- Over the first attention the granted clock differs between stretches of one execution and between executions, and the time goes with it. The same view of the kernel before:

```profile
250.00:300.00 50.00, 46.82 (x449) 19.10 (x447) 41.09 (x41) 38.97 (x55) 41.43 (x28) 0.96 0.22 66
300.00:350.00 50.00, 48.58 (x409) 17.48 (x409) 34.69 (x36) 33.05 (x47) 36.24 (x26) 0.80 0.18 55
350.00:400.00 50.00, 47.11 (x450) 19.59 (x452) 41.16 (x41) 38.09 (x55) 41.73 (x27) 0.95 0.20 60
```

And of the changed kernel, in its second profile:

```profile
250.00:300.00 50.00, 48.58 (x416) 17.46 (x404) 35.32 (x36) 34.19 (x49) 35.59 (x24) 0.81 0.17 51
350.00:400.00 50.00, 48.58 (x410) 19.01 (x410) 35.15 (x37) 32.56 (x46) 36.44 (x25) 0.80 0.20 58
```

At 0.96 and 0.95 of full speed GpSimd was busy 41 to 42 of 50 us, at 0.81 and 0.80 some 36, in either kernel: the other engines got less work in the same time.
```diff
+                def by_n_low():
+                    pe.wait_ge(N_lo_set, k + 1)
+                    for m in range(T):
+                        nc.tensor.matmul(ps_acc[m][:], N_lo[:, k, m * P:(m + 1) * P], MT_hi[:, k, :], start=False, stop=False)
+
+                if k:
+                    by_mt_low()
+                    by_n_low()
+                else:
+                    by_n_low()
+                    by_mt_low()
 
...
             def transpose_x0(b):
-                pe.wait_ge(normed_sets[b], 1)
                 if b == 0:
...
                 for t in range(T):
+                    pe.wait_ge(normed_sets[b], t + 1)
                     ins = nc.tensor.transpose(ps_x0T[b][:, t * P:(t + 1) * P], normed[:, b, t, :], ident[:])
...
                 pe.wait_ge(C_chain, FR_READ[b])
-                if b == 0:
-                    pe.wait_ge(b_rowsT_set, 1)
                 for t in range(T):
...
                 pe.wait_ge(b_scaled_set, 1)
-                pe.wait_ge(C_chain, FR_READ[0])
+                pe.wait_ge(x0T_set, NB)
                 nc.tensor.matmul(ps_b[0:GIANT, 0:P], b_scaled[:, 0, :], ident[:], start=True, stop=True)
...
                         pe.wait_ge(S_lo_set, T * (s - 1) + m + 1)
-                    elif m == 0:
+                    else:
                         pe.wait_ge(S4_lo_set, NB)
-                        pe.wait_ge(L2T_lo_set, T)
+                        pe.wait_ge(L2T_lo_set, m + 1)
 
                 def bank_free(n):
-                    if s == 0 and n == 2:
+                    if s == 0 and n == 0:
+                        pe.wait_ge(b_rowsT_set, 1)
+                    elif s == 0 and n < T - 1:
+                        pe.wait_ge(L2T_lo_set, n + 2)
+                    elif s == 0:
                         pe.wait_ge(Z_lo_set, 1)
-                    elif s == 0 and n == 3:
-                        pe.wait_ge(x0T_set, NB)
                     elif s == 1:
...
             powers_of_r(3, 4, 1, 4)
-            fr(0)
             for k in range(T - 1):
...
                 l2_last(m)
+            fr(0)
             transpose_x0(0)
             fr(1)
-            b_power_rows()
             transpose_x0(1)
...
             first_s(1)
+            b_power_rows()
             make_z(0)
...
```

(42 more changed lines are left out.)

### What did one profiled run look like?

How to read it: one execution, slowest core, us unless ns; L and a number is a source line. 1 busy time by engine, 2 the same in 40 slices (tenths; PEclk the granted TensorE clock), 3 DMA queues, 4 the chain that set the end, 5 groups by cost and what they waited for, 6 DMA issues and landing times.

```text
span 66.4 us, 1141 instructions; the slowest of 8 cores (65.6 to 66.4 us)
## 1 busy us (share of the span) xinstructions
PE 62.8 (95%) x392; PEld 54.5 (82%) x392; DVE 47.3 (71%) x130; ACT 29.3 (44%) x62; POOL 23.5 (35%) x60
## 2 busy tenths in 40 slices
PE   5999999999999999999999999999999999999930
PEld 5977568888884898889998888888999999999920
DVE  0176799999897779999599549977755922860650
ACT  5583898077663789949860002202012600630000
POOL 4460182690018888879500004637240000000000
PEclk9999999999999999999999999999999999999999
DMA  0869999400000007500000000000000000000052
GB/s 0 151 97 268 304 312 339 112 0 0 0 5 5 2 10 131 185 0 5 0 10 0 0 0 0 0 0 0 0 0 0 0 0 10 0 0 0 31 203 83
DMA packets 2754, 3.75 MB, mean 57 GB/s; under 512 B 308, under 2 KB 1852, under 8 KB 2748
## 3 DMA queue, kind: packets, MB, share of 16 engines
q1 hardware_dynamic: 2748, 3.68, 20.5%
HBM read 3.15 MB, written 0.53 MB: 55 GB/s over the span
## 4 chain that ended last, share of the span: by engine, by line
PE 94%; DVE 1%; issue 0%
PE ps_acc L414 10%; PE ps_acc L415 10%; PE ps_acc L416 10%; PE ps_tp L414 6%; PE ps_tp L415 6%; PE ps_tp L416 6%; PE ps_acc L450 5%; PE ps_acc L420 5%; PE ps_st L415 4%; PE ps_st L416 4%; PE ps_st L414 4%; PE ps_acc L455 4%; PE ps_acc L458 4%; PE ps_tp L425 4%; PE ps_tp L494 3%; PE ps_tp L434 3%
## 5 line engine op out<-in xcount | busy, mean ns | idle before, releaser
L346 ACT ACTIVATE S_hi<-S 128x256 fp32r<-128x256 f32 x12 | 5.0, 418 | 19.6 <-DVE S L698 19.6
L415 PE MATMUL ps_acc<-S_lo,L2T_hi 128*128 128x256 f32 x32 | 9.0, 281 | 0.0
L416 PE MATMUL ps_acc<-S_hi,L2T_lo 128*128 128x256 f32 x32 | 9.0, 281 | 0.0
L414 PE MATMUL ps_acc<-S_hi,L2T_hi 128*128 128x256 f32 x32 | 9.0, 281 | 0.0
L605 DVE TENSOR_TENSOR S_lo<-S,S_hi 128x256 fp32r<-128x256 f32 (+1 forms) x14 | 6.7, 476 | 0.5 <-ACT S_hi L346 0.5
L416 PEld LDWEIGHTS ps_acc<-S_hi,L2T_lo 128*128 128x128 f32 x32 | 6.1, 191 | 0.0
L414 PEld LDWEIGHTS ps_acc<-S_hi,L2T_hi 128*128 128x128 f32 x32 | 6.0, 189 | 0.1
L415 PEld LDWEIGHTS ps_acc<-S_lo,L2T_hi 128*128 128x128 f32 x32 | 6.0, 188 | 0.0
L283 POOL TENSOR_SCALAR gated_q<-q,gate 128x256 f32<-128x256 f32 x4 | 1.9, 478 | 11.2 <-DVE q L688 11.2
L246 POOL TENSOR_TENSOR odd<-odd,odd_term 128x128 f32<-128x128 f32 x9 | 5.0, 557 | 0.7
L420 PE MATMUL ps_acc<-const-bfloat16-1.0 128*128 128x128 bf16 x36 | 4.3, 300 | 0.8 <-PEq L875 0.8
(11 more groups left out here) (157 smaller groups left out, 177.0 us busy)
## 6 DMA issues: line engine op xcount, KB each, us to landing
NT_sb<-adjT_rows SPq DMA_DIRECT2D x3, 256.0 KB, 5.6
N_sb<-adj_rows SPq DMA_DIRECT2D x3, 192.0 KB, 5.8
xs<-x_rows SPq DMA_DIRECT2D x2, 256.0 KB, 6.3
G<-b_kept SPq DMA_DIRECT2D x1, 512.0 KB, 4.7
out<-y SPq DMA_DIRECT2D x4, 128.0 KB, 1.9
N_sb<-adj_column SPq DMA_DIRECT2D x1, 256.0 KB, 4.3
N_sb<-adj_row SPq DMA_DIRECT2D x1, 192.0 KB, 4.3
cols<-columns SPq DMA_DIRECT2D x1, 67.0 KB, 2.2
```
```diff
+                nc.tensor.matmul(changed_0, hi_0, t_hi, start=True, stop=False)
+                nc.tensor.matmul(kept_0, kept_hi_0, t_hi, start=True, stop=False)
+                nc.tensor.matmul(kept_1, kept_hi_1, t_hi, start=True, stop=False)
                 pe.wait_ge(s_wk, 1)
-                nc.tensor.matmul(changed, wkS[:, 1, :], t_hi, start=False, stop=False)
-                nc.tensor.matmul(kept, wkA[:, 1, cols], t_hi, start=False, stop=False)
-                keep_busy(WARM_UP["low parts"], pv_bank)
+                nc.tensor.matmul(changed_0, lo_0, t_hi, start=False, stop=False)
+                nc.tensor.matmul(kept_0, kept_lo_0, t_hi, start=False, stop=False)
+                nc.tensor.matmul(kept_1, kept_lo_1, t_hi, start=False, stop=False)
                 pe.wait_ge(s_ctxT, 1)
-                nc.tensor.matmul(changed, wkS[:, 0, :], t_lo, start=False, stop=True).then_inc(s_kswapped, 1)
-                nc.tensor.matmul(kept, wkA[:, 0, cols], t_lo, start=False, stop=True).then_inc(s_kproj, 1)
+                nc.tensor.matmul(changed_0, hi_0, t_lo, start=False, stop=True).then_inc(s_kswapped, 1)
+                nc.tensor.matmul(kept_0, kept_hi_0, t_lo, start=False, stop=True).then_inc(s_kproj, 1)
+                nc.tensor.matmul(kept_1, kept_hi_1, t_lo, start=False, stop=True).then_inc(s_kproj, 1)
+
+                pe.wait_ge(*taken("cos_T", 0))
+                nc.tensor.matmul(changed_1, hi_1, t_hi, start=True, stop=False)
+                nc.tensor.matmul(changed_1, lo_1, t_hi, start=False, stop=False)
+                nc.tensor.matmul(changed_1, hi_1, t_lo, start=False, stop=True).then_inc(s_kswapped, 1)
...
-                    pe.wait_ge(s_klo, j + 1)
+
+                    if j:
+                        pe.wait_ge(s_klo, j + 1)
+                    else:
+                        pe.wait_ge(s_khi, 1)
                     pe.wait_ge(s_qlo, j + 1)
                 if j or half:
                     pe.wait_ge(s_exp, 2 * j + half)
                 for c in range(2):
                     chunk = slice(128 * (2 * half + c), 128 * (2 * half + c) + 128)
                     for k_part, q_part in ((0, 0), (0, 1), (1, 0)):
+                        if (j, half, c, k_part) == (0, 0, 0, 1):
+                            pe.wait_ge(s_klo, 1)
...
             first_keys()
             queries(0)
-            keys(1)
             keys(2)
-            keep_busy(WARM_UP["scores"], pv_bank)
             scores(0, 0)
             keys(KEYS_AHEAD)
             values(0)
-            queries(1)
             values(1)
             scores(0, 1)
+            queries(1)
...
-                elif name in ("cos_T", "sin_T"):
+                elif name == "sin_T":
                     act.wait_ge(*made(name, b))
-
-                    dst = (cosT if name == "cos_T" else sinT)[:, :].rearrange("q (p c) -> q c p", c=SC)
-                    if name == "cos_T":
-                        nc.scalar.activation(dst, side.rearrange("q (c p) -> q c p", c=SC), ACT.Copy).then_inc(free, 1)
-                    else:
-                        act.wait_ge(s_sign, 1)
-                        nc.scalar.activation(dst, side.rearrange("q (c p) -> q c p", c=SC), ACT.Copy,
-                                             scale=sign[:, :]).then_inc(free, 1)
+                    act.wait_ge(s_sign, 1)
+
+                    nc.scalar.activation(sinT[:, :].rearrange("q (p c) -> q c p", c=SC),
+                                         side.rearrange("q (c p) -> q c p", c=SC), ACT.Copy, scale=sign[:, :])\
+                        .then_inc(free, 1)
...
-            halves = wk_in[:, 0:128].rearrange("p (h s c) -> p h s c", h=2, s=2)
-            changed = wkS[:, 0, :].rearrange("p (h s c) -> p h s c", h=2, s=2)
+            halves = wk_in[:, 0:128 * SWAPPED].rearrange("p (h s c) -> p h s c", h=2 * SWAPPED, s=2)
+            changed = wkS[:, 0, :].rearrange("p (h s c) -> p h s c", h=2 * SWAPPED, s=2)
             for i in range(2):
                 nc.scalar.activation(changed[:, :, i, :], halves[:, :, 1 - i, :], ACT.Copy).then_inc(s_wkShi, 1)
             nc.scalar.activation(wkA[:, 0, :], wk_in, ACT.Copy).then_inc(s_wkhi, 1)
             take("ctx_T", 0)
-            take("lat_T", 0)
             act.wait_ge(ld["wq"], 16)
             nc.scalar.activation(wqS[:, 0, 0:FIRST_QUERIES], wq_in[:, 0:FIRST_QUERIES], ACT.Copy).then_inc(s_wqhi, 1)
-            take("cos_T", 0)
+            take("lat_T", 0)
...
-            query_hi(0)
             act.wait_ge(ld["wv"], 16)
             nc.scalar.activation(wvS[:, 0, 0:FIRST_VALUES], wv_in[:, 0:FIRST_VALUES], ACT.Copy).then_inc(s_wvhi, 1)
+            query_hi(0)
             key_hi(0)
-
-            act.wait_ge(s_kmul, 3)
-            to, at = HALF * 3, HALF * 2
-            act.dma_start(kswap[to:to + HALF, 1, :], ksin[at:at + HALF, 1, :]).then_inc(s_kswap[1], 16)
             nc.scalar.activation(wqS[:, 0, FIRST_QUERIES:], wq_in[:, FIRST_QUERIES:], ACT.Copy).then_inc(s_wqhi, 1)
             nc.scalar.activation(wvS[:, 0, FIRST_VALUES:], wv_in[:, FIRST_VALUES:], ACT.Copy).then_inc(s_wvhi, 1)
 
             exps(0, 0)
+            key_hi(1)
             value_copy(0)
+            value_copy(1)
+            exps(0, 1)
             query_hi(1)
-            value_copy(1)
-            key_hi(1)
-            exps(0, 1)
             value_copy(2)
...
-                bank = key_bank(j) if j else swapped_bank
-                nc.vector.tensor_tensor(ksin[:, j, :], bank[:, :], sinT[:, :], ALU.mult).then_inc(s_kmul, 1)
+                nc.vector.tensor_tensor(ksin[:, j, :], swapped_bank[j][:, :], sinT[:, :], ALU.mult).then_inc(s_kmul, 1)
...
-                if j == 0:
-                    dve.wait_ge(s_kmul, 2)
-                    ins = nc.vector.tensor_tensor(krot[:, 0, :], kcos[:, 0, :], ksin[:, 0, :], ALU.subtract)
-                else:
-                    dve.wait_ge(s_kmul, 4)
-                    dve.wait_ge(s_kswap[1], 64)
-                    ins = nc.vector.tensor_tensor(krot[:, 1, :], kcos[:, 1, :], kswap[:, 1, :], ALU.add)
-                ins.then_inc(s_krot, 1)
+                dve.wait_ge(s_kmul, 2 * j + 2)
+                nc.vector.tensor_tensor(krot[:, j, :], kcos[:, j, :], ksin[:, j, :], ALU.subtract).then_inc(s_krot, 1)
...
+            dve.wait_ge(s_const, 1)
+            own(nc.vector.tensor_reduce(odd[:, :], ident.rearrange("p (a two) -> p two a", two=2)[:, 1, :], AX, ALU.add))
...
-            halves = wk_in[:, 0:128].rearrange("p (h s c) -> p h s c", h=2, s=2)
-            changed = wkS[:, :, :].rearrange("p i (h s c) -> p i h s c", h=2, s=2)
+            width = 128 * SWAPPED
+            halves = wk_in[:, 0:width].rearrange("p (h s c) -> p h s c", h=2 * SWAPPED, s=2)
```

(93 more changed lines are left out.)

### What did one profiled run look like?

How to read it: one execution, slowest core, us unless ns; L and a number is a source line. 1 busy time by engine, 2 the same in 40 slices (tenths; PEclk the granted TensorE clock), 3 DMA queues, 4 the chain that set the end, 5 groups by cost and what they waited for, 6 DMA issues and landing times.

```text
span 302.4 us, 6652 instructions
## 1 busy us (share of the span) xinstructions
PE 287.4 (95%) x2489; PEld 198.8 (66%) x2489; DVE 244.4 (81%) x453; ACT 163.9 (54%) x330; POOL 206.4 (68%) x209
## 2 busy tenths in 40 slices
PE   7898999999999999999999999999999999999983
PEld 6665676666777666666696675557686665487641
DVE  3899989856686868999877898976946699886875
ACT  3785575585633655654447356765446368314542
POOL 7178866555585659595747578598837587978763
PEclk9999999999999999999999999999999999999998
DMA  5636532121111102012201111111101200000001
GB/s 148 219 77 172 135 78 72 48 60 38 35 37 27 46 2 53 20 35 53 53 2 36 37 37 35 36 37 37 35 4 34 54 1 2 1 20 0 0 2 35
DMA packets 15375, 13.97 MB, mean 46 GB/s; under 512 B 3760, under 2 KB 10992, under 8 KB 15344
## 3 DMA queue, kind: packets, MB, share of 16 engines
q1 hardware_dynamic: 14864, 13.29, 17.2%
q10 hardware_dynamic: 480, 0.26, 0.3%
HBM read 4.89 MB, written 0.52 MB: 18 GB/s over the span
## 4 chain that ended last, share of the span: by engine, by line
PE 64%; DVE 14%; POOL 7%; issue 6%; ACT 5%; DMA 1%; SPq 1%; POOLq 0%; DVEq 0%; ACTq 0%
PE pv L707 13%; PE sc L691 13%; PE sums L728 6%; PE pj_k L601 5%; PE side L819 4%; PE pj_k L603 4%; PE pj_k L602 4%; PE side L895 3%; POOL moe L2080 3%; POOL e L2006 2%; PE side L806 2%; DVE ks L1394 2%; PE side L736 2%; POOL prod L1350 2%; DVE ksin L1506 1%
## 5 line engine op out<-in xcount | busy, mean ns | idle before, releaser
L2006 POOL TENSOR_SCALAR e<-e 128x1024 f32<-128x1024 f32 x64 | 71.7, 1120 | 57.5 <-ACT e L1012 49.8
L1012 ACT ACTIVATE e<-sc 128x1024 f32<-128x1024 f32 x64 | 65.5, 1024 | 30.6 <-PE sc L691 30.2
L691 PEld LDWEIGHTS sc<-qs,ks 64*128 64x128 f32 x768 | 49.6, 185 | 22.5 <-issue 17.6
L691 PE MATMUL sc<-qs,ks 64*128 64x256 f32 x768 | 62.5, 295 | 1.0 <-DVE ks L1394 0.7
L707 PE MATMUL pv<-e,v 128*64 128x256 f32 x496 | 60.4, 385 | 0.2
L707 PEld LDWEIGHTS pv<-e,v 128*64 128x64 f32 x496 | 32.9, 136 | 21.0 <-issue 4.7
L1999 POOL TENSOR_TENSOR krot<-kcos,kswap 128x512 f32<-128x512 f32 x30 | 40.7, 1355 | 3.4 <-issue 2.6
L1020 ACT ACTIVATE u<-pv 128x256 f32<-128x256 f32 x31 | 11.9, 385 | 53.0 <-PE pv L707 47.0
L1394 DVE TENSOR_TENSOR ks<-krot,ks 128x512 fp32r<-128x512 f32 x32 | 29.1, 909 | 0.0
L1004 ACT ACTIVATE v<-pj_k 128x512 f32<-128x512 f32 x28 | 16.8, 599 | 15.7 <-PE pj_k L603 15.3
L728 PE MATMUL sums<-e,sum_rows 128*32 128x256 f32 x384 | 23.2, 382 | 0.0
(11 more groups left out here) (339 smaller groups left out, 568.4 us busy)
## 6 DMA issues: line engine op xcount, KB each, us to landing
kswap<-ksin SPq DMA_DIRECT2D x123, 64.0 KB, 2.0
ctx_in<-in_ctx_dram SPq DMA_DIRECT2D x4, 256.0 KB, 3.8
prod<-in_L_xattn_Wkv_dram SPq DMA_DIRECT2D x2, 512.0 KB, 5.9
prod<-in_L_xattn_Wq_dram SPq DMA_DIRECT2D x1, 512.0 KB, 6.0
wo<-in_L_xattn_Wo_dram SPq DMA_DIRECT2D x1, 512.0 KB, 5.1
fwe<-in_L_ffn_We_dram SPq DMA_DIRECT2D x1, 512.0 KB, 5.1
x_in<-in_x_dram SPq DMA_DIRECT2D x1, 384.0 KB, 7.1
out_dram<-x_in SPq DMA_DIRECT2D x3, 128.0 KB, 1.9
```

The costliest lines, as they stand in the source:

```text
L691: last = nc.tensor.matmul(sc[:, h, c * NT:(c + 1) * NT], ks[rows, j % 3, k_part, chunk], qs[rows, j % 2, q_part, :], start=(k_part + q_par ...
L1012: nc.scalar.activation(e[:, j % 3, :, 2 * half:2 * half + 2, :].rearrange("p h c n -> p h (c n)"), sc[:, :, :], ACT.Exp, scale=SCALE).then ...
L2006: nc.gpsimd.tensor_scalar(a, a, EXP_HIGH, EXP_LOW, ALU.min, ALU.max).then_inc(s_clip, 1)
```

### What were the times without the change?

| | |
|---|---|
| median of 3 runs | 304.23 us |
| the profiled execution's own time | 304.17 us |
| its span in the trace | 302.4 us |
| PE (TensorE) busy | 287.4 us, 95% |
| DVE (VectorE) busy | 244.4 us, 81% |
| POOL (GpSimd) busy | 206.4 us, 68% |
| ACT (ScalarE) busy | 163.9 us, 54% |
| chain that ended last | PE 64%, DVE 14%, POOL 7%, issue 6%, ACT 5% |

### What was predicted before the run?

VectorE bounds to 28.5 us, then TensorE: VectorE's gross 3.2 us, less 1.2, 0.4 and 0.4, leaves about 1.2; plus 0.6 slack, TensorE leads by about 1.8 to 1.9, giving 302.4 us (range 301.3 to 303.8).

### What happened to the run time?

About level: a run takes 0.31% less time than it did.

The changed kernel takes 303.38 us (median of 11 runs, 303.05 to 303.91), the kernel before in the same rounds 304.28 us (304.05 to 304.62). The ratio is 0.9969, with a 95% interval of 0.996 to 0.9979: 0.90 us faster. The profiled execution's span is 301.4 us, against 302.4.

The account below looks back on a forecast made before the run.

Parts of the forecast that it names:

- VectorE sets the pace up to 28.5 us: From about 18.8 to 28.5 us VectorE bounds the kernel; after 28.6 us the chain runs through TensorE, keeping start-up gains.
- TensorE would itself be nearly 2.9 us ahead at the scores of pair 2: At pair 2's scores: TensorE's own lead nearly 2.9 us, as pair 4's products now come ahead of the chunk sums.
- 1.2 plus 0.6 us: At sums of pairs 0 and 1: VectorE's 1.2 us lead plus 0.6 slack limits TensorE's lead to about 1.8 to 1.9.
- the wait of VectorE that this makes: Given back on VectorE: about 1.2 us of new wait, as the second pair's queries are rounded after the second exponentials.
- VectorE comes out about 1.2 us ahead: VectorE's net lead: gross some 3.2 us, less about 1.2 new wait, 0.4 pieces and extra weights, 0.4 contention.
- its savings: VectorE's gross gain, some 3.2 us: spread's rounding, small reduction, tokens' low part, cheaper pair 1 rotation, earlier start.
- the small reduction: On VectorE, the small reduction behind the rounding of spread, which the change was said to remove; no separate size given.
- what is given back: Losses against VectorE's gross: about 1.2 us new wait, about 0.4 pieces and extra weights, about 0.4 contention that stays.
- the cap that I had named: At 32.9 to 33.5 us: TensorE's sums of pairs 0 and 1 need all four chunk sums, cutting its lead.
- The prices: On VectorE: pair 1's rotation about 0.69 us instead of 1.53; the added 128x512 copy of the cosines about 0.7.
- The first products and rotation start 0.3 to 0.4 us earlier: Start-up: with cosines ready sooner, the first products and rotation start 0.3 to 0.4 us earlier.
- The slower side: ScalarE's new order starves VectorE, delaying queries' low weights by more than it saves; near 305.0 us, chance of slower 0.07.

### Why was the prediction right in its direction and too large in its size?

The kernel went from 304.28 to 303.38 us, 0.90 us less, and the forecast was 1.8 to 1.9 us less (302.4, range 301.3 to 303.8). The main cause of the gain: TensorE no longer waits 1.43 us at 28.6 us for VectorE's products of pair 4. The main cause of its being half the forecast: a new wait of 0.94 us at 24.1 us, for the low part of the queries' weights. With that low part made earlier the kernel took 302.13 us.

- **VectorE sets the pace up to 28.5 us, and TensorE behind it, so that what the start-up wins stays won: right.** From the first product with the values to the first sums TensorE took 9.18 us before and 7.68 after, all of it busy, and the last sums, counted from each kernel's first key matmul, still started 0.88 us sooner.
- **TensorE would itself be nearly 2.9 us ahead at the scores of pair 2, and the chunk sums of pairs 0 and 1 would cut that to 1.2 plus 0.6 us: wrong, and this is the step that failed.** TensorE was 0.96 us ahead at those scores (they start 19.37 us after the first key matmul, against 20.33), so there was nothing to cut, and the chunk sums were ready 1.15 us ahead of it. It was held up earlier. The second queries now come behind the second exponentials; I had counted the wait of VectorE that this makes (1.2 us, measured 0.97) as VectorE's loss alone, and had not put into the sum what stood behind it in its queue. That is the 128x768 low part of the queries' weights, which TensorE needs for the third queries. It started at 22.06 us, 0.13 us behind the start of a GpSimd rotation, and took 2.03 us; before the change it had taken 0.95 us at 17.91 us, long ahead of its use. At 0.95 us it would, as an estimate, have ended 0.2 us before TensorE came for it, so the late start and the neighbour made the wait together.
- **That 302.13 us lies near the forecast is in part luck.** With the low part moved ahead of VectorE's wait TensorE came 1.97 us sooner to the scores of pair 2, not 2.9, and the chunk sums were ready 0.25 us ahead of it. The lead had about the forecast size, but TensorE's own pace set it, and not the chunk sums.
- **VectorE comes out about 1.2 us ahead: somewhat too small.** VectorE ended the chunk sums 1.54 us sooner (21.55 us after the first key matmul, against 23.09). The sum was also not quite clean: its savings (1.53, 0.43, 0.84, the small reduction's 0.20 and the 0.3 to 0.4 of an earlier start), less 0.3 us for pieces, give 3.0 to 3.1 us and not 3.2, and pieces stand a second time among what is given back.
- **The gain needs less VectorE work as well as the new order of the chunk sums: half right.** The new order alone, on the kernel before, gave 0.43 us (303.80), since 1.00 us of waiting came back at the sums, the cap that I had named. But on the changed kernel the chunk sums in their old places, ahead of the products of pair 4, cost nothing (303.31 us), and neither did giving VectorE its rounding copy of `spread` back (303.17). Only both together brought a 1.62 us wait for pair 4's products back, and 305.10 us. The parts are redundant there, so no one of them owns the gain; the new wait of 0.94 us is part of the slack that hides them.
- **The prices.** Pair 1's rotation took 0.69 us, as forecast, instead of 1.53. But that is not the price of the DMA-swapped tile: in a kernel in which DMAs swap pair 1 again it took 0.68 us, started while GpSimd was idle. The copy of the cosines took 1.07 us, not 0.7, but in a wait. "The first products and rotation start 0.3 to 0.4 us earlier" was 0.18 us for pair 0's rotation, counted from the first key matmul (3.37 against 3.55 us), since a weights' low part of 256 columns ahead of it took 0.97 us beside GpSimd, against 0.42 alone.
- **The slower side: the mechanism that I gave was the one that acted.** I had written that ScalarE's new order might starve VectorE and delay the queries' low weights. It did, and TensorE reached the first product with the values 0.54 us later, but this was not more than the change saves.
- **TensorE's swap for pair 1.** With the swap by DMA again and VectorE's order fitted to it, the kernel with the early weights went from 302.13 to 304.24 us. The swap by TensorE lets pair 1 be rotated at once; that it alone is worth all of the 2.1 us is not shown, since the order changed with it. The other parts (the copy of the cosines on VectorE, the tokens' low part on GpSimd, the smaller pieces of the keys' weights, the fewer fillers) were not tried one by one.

About this exercise
Go through the records above and copy each line where "slower" is found.

Output
- The slower side: ScalarE's new order starves VectorE, delaying queries' low weights by more than it saves; near 305.0 us, chance of slower 0.07.
- **The slower side: the mechanism that I gave was the one that acted.** I had written that ScalarE's new order might starve VectorE and delay the queries' low weights. It did, and TensorE reached the first product with the values 0.54 us later, but this was not more than the change saves.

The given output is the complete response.